Friday, March 26, 2010

WENCH - Dolen Perkins-Valdez


My father-in-law has a saying; when asked how he is doing, he replies, "I'm white, I'm male, I was born in the United States at the ideal time, and I am educated."

The women of Wench would answer a bit differently. As the mistresses of southern slave owners, they are brought to an Ohio resort during the mid 1850s that caters to men who can "love" them more openly. Under the ruse of a personal slave who washes, cooks, cleans, sweeps, and cares for the man, each woman has a different personal relationship with her master. While some, like Sweet, have borne several children and feel love for her man, others, like Mawu, despises her master and begins the talk that changes their lives.

Ohio was free territory, but until Mawu began talking of being a "free black," like the hotel's servants, none of the others considered other options for their lives or their children's lives. Their choices would eventually reunite them or divide them forever from their families.

The most powerful part of the novel was the characterization in its short 300 pages. Four women with different beliefs and relationships psychologically stand together with the strength of Stonehenge. A shift of the hip or a glance tells much more than an entire page.

Like The Help, this is a peek at a world I would never know or understand. How are you doing today, Kristin? I am white, I'm a strong woman, I was born in the United States at the ideal time, and I am educated. I am a lucky, lucky woman.

4.25 out of 5.0 Code Limons.

8 comments:

moonrat said...

so i just read your review, and your comment on mine. thanks for remembering!

re: mawu: good point. stories are, indeed, lost.

not that a main character need be likable--but did you find lizzie likable? (i'm not using the word "sympathetic" here intentionally.)

Claire Dawn said...

Wow, I really need to compile a To be Read list, because this needs to be on it!

Jane Steen said...

I have added this to my To Read list. Thanks for the review Kristin!

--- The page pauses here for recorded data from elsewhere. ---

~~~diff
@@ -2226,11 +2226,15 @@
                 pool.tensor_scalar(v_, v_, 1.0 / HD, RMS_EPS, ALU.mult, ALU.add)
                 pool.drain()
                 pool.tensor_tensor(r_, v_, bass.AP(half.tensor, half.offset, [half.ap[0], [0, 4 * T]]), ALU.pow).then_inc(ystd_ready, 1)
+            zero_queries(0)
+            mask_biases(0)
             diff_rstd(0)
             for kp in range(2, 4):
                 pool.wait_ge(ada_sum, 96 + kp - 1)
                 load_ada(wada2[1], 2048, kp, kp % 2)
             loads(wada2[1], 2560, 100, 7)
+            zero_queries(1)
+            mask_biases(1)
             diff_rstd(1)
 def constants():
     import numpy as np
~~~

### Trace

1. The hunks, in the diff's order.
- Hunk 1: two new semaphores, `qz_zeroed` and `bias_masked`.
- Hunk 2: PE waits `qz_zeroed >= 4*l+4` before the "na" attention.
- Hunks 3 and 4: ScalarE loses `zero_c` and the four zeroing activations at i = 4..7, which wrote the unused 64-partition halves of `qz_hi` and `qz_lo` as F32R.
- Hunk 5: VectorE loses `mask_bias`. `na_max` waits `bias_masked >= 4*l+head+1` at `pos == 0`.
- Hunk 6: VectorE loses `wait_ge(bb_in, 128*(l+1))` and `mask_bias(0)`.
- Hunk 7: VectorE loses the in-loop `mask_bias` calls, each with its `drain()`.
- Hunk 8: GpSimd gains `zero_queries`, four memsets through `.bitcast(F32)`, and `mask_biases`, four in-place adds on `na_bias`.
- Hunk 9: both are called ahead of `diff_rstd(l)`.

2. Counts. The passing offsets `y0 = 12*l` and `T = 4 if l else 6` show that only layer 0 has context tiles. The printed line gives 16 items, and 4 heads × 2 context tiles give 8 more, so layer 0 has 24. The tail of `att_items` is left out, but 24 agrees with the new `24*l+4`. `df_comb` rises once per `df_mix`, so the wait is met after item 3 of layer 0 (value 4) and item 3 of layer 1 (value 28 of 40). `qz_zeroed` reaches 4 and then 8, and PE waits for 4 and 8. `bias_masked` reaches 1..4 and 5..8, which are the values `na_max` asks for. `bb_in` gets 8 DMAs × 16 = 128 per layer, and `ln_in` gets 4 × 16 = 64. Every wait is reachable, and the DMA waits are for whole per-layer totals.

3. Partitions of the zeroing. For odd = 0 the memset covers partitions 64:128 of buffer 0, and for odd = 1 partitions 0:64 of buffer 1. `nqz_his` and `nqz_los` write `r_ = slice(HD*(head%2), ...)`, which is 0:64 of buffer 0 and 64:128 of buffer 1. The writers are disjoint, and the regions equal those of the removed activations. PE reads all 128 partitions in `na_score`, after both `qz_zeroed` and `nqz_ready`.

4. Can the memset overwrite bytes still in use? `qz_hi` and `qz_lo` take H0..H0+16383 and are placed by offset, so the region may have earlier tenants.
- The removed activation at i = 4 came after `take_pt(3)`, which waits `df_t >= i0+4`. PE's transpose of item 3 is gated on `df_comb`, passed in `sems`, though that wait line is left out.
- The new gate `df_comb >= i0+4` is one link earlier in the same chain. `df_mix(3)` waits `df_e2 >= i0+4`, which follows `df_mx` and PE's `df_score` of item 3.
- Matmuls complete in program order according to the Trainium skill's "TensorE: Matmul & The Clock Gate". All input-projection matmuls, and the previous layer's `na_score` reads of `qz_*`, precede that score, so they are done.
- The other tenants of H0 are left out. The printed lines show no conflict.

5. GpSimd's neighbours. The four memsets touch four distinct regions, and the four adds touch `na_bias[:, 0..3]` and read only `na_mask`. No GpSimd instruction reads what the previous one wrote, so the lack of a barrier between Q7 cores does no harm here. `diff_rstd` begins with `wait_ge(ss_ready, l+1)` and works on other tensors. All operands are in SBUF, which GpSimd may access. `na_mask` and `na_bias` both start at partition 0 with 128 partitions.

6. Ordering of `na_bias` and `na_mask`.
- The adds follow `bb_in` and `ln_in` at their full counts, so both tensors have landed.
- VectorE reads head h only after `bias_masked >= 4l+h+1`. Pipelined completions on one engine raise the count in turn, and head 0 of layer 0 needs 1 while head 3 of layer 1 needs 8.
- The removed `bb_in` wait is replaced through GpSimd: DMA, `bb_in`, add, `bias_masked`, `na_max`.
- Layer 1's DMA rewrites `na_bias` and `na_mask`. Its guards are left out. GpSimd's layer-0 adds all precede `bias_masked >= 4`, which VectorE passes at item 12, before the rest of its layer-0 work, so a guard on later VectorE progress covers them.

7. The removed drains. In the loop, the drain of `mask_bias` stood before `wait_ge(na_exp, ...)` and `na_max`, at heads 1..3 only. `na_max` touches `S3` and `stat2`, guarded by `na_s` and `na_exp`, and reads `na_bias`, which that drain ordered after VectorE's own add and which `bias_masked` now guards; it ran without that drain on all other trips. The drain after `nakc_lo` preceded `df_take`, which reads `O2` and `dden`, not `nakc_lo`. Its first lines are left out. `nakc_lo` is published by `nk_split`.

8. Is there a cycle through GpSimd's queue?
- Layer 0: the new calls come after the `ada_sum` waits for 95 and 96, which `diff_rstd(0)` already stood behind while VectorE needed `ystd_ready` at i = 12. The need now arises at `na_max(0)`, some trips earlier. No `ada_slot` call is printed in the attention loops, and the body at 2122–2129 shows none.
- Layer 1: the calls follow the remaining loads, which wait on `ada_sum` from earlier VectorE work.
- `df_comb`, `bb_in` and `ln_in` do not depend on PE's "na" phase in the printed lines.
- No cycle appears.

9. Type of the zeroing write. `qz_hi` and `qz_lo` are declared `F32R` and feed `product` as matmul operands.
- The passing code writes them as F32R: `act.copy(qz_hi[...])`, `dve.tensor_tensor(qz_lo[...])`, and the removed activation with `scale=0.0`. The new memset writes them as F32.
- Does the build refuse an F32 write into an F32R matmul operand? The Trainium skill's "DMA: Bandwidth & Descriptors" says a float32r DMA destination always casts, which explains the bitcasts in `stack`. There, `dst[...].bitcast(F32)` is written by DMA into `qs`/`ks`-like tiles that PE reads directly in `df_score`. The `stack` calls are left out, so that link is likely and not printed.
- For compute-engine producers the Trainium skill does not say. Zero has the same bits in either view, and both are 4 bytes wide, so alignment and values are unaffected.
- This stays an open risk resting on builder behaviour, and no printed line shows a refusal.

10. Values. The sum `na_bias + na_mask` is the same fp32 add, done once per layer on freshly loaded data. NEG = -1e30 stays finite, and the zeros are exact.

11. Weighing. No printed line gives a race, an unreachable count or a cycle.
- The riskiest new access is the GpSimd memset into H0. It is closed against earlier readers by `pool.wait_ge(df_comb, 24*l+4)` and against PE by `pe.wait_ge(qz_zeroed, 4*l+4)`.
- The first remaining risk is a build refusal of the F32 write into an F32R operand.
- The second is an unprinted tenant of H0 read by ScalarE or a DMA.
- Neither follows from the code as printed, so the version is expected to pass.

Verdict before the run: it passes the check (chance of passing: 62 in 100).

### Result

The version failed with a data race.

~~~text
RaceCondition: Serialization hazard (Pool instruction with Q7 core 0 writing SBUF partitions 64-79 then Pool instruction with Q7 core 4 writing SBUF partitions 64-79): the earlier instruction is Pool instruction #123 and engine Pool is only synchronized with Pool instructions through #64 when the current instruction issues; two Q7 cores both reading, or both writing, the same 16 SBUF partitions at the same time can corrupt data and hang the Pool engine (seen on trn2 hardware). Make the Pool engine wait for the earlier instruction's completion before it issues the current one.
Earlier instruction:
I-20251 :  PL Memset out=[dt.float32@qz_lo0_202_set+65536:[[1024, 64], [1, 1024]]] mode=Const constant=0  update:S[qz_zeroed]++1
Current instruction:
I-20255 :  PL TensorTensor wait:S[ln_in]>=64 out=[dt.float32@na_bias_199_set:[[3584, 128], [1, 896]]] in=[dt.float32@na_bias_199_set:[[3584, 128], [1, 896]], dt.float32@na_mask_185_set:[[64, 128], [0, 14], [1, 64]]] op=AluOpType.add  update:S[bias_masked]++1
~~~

Claire, I put my To Read list on LibraryThing because it was getting out of hand. This has allowed it to get seriously out of hand: it currently stands at 153. As I wrote on my blog yesterday, I also have a very substantial Guilt Pile of books I've acquired but not read.

moonrat said...

Claire, Jane--not to be even FURTHER of an evangelist, but if you want to join up with the Fill-in-the-Gaps project, it's a great incentive-driven way to force yourself through all those acquired books :) About 20 (so 1/5) of the books on my list were books I'd bought and not read. But everyone's list varies depending on their personal situation.

Here's the info:

http://tinyurl.com/ccbd4q

And here's the project website if you want to join up:

http://fillinthegaps100.blogspot.com/

Of course, LibraryThing may be enough already :) I just LOVE list maintenance.

Glam Girl said...

Lovelly book! Thanks for your comment

Kristin Dodge said...

About lost stories... I was so DAMN proud today because I tell stories of my great-grandparents and grandparents to my sons as a way to keep these wonderful people alive and real. Today, I started a story, and my son said, "Oh, yeah, this was the grandma who fell out of an apple tree when she was 60." Yes... please remember and please keep passing those stories on to your children someday. Even though she never met you, I know she'd love every freckle, crooked tooth, streaked hair, joke, and glance.

*Major spoilers*

What an interesting question, moonie... I did not actively dislike her because Lizzie didn't purposely do *anything* to generate a response. She ignored everything going on around her except when her help was needed, like when Sweet was in labor or the man from her plantation (blanking on the name) was chained without water or food (though she mostly observed others helping).

I empathized with her because of her kids, of course. She had such limited options. And she didn't seem to realize that she was completely screwed if her master died before the wife.

But likeable? I would not want her as a friend.

What about you? And what do you think of all of the hype comparing it to "The Help"?

moonrat said...

I agree, I found Lizzie empathetic but not likable. Good comment re: wanting her as a friend--that's very nicely put.

I haven't read The Help--perhaps I should?

Rana said...

This sounds like a great read. I'm putting it on my list. I'm black, I'm female and I'm so glad I was born in this era, and live in the United States because if I had been living during this time period I probably would not have lived long because of my attitude.